- **REQUIRED WORK**
Give again, word for word, every line below from the one that has "## The reference" through the one that has "return jax.ops.segment_sum(src, seg, n)", both included, and no others.

- **THE INPUT**
= = = =

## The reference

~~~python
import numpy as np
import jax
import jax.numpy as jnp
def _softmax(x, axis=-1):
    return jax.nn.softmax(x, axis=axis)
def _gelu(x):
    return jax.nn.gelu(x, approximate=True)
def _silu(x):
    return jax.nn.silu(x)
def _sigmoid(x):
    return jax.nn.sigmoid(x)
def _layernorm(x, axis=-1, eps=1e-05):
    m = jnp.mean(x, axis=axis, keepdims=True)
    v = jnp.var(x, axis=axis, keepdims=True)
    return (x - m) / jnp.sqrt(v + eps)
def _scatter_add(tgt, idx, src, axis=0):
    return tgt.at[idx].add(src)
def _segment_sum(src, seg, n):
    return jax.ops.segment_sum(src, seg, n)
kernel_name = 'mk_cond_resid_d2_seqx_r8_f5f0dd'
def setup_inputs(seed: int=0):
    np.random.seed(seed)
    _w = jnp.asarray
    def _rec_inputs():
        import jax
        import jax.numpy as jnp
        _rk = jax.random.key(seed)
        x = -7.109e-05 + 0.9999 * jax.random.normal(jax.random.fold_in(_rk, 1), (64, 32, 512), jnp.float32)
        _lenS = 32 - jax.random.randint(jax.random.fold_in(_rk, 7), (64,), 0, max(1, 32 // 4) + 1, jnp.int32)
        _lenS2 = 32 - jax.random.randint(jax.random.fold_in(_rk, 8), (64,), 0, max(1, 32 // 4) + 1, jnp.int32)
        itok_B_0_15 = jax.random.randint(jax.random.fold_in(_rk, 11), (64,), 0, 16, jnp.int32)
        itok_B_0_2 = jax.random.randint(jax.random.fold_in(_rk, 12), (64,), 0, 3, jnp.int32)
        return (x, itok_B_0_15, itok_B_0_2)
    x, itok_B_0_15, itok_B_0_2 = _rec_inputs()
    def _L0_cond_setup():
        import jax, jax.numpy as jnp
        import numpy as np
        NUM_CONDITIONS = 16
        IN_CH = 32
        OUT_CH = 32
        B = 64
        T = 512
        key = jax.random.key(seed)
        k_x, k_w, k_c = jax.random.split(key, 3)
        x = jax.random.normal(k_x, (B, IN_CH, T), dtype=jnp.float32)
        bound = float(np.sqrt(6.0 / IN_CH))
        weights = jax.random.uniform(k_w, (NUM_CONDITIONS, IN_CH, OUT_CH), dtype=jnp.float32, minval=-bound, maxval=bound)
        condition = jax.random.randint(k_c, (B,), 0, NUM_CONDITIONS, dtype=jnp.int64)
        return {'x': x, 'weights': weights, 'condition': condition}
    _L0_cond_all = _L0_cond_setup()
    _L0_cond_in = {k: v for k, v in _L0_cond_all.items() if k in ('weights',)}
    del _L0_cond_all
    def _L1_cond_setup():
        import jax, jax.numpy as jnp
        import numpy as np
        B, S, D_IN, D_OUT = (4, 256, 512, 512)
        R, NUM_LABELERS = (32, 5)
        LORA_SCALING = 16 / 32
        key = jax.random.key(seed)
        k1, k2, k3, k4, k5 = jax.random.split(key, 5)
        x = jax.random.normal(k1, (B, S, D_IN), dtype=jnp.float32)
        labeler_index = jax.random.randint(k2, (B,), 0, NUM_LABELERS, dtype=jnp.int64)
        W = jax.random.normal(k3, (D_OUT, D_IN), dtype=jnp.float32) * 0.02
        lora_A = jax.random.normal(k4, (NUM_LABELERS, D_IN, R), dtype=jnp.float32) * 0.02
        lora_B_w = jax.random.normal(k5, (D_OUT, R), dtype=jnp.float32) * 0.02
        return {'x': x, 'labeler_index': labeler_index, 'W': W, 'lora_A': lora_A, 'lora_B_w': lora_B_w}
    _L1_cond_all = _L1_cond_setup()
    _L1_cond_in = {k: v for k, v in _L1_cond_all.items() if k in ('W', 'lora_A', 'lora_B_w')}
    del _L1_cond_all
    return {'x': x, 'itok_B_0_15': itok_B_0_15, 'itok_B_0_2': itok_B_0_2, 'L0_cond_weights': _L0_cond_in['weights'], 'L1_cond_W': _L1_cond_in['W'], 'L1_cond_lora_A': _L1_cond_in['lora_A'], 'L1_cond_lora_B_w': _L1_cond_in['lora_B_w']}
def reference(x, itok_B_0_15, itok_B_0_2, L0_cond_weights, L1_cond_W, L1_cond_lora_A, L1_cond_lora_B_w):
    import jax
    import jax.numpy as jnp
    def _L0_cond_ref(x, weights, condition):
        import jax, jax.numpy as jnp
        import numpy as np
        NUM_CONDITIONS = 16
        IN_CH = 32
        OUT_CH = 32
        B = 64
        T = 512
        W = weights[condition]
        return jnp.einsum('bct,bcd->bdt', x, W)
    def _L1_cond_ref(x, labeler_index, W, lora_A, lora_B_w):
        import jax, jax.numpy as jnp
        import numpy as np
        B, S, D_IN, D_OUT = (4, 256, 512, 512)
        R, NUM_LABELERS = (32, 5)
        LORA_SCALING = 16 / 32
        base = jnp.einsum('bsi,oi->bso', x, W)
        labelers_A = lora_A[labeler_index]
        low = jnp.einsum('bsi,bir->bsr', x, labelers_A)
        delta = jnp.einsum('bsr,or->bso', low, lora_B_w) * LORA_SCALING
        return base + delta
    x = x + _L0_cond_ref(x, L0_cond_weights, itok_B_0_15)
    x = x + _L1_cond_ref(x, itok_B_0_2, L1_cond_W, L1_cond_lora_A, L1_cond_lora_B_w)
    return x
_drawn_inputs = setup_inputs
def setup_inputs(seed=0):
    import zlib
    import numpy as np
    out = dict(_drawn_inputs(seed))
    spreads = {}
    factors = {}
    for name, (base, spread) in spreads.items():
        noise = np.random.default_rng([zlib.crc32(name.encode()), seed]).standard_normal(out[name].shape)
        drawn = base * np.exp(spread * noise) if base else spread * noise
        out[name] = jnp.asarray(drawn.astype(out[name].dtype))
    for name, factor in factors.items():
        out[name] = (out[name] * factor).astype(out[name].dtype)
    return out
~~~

= = = =

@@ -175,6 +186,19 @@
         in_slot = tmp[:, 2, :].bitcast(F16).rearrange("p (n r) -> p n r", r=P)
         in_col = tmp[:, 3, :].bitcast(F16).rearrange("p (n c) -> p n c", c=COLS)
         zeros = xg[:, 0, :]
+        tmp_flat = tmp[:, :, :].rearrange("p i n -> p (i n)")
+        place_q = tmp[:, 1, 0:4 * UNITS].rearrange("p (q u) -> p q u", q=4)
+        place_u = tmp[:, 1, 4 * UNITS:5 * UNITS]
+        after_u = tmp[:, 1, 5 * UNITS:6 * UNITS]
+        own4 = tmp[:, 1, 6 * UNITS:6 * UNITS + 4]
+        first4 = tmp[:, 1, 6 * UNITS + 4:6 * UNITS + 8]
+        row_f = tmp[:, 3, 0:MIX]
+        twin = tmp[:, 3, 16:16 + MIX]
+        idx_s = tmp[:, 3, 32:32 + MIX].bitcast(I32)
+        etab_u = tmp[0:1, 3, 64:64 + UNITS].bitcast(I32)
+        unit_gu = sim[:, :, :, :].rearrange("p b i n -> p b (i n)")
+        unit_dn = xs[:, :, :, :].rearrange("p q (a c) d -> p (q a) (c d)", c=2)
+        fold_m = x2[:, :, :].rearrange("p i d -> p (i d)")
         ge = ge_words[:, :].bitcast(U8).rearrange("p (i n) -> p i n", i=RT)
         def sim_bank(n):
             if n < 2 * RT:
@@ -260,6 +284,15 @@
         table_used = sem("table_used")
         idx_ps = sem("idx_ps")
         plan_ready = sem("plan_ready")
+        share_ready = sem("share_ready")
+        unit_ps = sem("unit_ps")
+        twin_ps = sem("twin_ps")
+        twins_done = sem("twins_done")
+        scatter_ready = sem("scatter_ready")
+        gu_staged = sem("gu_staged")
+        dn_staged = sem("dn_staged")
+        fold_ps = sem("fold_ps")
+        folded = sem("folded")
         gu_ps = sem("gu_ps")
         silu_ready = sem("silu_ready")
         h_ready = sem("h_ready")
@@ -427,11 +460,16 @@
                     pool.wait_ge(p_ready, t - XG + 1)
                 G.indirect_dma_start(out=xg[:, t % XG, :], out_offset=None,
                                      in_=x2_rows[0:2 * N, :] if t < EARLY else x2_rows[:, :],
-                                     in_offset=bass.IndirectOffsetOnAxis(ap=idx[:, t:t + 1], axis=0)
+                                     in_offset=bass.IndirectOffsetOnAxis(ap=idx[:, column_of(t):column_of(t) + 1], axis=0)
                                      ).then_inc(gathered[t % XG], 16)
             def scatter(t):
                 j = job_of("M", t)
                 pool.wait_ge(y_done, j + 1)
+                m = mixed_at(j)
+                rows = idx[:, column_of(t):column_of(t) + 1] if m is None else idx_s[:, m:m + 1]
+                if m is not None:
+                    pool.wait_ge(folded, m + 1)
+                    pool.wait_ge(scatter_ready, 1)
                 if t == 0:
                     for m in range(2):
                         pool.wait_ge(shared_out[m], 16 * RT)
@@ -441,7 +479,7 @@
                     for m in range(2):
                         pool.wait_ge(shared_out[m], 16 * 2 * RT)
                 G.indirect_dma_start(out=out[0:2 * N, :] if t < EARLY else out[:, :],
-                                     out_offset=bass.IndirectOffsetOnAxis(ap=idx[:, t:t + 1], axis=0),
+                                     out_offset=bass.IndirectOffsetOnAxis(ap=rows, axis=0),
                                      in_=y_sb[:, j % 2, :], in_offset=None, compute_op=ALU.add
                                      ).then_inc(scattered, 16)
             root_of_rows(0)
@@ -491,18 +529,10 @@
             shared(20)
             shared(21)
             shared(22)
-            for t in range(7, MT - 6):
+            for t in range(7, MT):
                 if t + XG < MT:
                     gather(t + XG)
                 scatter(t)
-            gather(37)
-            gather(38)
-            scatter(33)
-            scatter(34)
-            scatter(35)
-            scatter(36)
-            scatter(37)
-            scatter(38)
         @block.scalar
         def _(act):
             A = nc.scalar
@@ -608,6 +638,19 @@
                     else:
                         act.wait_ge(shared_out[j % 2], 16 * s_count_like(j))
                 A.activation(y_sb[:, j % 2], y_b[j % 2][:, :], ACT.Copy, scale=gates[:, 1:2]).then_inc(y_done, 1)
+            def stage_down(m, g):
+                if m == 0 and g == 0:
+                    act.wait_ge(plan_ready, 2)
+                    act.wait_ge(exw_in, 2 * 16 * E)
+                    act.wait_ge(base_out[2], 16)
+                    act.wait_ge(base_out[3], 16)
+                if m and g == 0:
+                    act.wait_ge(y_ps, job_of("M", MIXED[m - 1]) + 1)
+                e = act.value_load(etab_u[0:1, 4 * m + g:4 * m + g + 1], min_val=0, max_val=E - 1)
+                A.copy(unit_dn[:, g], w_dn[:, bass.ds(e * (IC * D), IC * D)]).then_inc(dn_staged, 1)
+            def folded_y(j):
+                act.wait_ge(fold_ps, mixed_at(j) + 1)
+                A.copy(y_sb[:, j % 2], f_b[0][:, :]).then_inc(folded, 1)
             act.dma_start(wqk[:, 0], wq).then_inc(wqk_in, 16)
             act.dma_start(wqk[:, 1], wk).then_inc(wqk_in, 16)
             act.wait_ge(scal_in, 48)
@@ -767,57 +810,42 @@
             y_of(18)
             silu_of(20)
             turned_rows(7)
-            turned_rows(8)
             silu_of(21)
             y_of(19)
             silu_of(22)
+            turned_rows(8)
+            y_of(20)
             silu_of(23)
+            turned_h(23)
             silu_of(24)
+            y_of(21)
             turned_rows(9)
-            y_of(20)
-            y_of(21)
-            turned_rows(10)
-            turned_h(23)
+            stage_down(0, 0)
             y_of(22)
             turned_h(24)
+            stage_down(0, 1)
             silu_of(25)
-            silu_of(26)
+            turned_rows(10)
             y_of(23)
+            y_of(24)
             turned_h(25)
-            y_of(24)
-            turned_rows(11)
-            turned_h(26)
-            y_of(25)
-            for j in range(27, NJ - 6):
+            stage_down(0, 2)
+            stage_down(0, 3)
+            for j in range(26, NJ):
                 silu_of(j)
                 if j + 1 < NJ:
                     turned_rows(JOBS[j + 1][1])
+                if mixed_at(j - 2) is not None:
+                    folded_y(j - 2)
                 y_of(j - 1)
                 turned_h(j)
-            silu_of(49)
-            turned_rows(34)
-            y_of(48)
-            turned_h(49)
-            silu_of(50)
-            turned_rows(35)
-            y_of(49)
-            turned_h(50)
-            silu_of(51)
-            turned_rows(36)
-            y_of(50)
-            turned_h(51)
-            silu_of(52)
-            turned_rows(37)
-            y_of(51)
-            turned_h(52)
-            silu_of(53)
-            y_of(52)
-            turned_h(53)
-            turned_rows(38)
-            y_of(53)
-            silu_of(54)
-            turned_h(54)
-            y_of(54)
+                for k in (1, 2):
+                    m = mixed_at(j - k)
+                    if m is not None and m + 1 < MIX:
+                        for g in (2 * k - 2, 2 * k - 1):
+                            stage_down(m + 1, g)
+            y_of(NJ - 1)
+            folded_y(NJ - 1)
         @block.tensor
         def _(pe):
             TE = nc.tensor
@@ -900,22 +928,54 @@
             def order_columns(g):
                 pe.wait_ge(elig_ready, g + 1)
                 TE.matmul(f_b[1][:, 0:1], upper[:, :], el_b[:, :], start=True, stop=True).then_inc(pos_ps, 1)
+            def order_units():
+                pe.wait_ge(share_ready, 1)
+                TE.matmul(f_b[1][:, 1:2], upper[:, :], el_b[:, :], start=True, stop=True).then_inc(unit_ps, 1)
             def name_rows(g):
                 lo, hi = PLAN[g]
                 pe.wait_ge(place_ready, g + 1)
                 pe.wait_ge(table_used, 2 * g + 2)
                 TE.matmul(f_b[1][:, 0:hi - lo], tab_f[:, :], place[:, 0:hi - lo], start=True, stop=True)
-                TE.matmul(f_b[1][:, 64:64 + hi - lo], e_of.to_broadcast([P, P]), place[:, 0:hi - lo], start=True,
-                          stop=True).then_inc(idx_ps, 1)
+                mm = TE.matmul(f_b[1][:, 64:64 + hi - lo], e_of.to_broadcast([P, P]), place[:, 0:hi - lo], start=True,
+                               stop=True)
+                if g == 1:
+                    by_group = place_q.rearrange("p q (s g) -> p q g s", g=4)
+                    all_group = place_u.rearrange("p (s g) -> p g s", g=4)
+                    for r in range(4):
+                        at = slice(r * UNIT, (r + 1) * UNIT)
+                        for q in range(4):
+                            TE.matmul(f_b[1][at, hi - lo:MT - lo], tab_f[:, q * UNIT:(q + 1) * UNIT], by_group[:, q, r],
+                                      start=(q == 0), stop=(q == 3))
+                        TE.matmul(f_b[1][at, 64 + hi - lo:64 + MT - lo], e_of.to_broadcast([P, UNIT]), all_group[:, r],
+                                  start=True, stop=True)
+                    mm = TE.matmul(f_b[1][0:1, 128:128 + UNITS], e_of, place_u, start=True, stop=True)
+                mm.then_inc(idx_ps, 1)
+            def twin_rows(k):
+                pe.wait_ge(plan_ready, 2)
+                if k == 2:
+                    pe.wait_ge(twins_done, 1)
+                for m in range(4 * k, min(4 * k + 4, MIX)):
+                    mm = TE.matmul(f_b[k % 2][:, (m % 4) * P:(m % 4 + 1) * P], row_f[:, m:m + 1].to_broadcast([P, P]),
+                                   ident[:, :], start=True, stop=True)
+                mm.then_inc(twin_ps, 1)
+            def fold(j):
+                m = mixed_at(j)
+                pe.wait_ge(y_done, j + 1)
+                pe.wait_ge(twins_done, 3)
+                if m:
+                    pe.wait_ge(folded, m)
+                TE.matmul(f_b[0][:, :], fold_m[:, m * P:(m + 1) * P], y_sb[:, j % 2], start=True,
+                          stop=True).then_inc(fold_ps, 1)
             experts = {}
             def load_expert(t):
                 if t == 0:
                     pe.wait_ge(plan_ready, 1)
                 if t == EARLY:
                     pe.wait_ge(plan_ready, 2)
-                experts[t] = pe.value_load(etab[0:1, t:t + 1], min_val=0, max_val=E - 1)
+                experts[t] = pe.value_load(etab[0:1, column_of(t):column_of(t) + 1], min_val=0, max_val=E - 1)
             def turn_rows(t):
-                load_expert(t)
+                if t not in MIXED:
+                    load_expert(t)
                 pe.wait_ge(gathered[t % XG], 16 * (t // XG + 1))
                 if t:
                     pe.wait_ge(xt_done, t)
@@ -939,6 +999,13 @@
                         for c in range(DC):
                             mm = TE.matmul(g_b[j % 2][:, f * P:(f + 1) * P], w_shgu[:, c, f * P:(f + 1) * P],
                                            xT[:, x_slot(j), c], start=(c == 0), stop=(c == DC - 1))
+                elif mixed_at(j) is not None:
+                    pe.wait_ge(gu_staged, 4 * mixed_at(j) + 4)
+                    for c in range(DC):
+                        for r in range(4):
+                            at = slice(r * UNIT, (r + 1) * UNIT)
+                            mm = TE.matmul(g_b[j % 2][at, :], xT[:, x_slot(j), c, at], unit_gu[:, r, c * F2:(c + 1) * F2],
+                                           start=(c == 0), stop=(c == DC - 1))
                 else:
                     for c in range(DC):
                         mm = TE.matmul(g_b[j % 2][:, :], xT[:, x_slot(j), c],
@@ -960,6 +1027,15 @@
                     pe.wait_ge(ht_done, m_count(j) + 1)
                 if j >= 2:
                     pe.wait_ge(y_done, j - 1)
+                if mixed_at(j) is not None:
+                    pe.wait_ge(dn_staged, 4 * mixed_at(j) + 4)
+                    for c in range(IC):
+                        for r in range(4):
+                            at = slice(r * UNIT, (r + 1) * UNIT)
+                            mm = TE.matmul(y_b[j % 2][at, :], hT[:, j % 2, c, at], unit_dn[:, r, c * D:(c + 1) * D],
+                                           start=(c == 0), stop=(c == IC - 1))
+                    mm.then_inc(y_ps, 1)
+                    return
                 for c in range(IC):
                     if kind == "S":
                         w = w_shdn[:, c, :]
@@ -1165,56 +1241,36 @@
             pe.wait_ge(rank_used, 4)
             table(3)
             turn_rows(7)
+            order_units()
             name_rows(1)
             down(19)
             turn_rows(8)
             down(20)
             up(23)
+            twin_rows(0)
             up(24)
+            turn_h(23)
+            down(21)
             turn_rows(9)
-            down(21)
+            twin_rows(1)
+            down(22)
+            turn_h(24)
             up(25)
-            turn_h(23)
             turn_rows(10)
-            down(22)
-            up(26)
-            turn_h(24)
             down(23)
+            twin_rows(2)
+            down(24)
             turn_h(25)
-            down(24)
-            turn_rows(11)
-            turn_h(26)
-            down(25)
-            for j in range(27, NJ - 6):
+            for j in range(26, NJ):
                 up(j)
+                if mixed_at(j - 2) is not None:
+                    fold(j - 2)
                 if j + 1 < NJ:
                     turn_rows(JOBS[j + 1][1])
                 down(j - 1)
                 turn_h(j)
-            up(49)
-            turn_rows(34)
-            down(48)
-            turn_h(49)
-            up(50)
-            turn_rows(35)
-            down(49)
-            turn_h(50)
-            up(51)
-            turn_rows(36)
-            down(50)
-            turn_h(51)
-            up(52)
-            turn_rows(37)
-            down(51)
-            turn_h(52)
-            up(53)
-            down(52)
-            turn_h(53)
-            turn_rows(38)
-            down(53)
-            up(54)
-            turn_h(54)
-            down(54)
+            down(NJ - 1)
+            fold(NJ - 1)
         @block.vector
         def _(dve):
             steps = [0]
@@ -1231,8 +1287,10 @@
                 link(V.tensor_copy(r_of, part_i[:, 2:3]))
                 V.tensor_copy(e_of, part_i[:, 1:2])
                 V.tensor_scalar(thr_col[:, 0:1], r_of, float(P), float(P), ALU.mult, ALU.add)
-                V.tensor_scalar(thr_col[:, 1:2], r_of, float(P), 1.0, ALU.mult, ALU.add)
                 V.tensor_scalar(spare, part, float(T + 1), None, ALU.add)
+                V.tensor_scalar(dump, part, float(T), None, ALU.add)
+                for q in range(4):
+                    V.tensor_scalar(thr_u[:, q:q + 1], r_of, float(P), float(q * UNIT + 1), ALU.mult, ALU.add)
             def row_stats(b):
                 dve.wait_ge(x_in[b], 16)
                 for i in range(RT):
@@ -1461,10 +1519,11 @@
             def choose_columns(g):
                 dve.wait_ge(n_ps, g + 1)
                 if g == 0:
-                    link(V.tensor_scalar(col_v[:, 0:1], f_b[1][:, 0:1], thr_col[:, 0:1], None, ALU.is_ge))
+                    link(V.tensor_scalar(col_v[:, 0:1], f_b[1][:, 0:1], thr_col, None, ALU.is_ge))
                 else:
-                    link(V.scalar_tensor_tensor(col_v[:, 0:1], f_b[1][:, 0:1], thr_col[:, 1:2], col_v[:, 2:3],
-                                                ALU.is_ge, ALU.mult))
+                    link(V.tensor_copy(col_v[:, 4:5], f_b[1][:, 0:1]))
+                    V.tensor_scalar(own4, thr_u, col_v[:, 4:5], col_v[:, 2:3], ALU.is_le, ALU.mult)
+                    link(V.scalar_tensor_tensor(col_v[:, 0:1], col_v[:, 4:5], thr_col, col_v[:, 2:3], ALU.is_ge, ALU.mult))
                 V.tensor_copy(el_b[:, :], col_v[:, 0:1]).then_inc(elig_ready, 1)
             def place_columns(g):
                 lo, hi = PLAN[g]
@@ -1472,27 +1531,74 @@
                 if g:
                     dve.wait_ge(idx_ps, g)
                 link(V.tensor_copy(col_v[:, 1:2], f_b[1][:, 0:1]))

= = = =

- **RESULT**
## The reference

~~~python
import numpy as np
import jax
import jax.numpy as jnp
def _softmax(x, axis=-1):
    return jax.nn.softmax(x, axis=axis)
def _gelu(x):
    return jax.nn.gelu(x, approximate=True)
def _silu(x):
    return jax.nn.silu(x)
def _sigmoid(x):
    return jax.nn.sigmoid(x)
def _layernorm(x, axis=-1, eps=1e-05):
    m = jnp.mean(x, axis=axis, keepdims=True)
    v = jnp.var(x, axis=axis, keepdims=True)
    return (x - m) / jnp.sqrt(v + eps)
def _scatter_add(tgt, idx, src, axis=0):
    return tgt.at[idx].add(src)
def _segment_sum(src, seg, n):
    return jax.ops.segment_sum(src, seg, n)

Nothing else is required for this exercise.